» **REQUIRED ACTION**:
All of the records listed below should be retyped exactly.

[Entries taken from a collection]
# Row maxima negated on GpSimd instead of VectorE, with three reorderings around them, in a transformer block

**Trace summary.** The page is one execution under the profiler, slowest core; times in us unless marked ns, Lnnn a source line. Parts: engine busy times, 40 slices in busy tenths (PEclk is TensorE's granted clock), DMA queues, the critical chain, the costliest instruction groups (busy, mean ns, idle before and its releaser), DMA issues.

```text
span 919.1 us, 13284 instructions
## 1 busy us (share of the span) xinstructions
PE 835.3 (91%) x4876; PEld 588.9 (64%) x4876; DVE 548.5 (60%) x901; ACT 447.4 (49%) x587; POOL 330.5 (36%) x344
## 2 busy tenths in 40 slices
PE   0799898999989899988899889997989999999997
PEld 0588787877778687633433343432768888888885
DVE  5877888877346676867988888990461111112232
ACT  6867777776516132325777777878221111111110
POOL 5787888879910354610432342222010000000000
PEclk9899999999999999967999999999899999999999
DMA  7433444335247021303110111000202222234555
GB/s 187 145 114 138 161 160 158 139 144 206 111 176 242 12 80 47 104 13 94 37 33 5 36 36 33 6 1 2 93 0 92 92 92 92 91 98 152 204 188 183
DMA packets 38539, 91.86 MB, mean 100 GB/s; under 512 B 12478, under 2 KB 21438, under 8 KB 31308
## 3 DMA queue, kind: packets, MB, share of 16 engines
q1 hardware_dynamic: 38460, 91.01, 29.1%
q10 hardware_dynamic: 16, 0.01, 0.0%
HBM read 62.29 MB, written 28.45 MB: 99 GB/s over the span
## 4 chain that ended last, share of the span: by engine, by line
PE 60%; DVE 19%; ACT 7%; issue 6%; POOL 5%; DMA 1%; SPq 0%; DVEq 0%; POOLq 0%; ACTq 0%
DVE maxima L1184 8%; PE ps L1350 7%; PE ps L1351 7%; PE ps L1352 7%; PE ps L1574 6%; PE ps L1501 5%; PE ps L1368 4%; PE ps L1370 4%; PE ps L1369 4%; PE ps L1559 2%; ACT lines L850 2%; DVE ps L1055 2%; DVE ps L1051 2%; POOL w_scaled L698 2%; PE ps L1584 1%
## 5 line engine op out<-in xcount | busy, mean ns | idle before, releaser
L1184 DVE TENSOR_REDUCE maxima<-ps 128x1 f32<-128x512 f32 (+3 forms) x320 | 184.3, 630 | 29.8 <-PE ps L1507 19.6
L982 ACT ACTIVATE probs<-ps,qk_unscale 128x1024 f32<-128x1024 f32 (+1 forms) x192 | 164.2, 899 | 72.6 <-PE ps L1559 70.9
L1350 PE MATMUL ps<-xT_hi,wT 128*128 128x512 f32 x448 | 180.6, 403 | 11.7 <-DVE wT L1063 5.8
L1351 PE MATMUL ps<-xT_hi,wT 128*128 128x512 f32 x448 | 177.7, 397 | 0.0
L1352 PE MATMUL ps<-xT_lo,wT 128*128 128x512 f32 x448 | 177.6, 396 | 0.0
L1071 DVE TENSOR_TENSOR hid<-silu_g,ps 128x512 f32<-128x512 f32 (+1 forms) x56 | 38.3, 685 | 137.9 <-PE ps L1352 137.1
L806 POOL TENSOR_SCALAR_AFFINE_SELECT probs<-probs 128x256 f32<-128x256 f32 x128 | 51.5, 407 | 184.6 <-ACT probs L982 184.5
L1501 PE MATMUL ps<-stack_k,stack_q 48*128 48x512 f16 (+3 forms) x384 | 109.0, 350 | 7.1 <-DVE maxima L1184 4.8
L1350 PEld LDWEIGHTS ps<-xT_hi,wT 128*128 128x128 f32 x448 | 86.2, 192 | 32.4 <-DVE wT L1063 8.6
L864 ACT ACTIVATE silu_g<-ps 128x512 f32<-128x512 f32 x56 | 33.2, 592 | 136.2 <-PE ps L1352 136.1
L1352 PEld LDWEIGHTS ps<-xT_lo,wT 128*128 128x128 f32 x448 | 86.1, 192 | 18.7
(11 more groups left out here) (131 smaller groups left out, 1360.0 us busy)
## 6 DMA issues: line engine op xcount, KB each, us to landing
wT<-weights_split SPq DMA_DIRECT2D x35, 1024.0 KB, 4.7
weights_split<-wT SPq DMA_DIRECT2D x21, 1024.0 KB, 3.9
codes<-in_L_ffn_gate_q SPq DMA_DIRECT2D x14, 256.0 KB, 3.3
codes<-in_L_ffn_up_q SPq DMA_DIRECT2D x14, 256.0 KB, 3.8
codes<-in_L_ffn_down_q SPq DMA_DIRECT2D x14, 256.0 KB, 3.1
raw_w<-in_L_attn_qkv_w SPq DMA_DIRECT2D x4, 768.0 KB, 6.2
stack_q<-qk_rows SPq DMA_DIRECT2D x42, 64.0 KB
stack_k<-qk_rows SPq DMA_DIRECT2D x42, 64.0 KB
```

» **EXERCISE ANSWER**:
# Row maxima negated on GpSimd instead of VectorE, with three reorderings around them, in a transformer block

**Trace summary.** The page is one execution under the profiler, slowest core; times in us unless marked ns, Lnnn a source line. Parts: engine busy times, 40 slices in busy tenths (PEclk is TensorE's granted clock), DMA queues, the critical chain, the costliest instruction groups (busy, mean ns, idle before and its releaser), DMA issues.

```text
span 919.1 us, 13284 instructions
## 1 busy us (share of the span) xinstructions
PE 835.3 (91%) x4876; PEld 588.9 (64%) x4876; DVE 548.5 (60%) x901; ACT 447.4 (49%) x587; POOL 330.5 (36%) x344
## 2 busy tenths in 40 slices
PE   0799898999989899988899889997989999999997
PEld 0588787877778687633433343432768888888885
DVE  5877888877346676867988888990461111112232
ACT  6867777776516132325777777878221111111110
POOL 5787888879910354610432342222010000000000
PEclk9899999999999999967999999999899999999999
DMA  7433444335247021303110111000202222234555
GB/s 187 145 114 138 161 160 158 139 144 206 111 176 242 12 80 47 104 13 94 37 33 5 36 36 33 6 1 2 93 0 92 92 92 92 91 98 152 204 188 183
DMA packets 38539, 91.86 MB, mean 100 GB/s; under 512 B 12478, under 2 KB 21438, under 8 KB 31308
## 3 DMA queue, kind: packets, MB, share of 16 engines
q1 hardware_dynamic: 38460, 91.01, 29.1%
q10 hardware_dynamic: 16, 0.01, 0.0%
HBM read 62.29 MB, written 28.45 MB: 99 GB/s over the span
## 4 chain that ended last, share of the span: by engine, by line
PE 60%; DVE 19%; ACT 7%; issue 6%; POOL 5%; DMA 1%; SPq 0%; DVEq 0%; POOLq 0%; ACTq 0%
DVE maxima L1184 8%; PE ps L1350 7%; PE ps L1351 7%; PE ps L1352 7%; PE ps L1574 6%; PE ps L1501 5%; PE ps L1368 4%; PE ps L1370 4%; PE ps L1369 4%; PE ps L1559 2%; ACT lines L850 2%; DVE ps L1055 2%; DVE ps L1051 2%; POOL w_scaled L698 2%; PE ps L1584 1%
## 5 line engine op out<-in xcount | busy, mean ns | idle before, releaser
L1184 DVE TENSOR_REDUCE maxima<-ps 128x1 f32<-128x512 f32 (+3 forms) x320 | 184.3, 630 | 29.8 <-PE ps L1507 19.6
L982 ACT ACTIVATE probs<-ps,qk_unscale 128x1024 f32<-128x1024 f32 (+1 forms) x192 | 164.2, 899 | 72.6 <-PE ps L1559 70.9
L1350 PE MATMUL ps<-xT_hi,wT 128*128 128x512 f32 x448 | 180.6, 403 | 11.7 <-DVE wT L1063 5.8
L1351 PE MATMUL ps<-xT_hi,wT 128*128 128x512 f32 x448 | 177.7, 397 | 0.0
L1352 PE MATMUL ps<-xT_lo,wT 128*128 128x512 f32 x448 | 177.6, 396 | 0.0
L1071 DVE TENSOR_TENSOR hid<-silu_g,ps 128x512 f32<-128x512 f32 (+1 forms) x56 | 38.3, 685 | 137.9 <-PE ps L1352 137.1
L806 POOL TENSOR_SCALAR_AFFINE_SELECT probs<-probs 128x256 f32<-128x256 f32 x128 | 51.5, 407 | 184.6 <-ACT probs L982 184.5
L1501 PE MATMUL ps<-stack_k,stack_q 48*128 48x512 f16 (+3 forms) x384 | 109.0, 350 | 7.1 <-DVE maxima L1184 4.8
L1350 PEld LDWEIGHTS ps<-xT_hi,wT 128*128 128x128 f32 x448 | 86.2, 192 | 32.4 <-DVE wT L1063 8.6
L864 ACT ACTIVATE silu_g<-ps 128x512 f32<-128x512 f32 x56 | 33.2, 592 | 136.2 <-PE ps L1352 136.1
L1352 PEld LDWEIGHTS ps<-xT_lo,wT 128*128 128x128 f32 x448 | 86.1, 192 | 18.7
(11 more groups left out here) (131 smaller groups left out, 1360.0 us busy)
## 6 DMA issues: line engine op xcount, KB each, us to landing
wT<-weights_split SPq DMA_DIRECT2D x35, 1024.0 KB, 4.7
weights_split<-wT SPq DMA_DIRECT2D x21, 1024.0 KB, 3.9
codes<-in_L_ffn_gate_q SPq DMA_DIRECT2D x14, 256.0 KB, 3.3
codes<-in_L_ffn_up_q SPq DMA_DIRECT2D x14, 256.0 KB, 3.8
codes<-in_L_ffn_down_q SPq DMA_DIRECT2D x14, 256.0 KB, 3.1
raw_w<-in_L_attn_qkv_w SPq DMA_DIRECT2D x4, 768.0 KB, 6.2
stack_q<-qk_rows SPq DMA_DIRECT2D x42, 64.0 KB
stack_k<-qk_rows SPq DMA_DIRECT2D x42, 64.0 KB
```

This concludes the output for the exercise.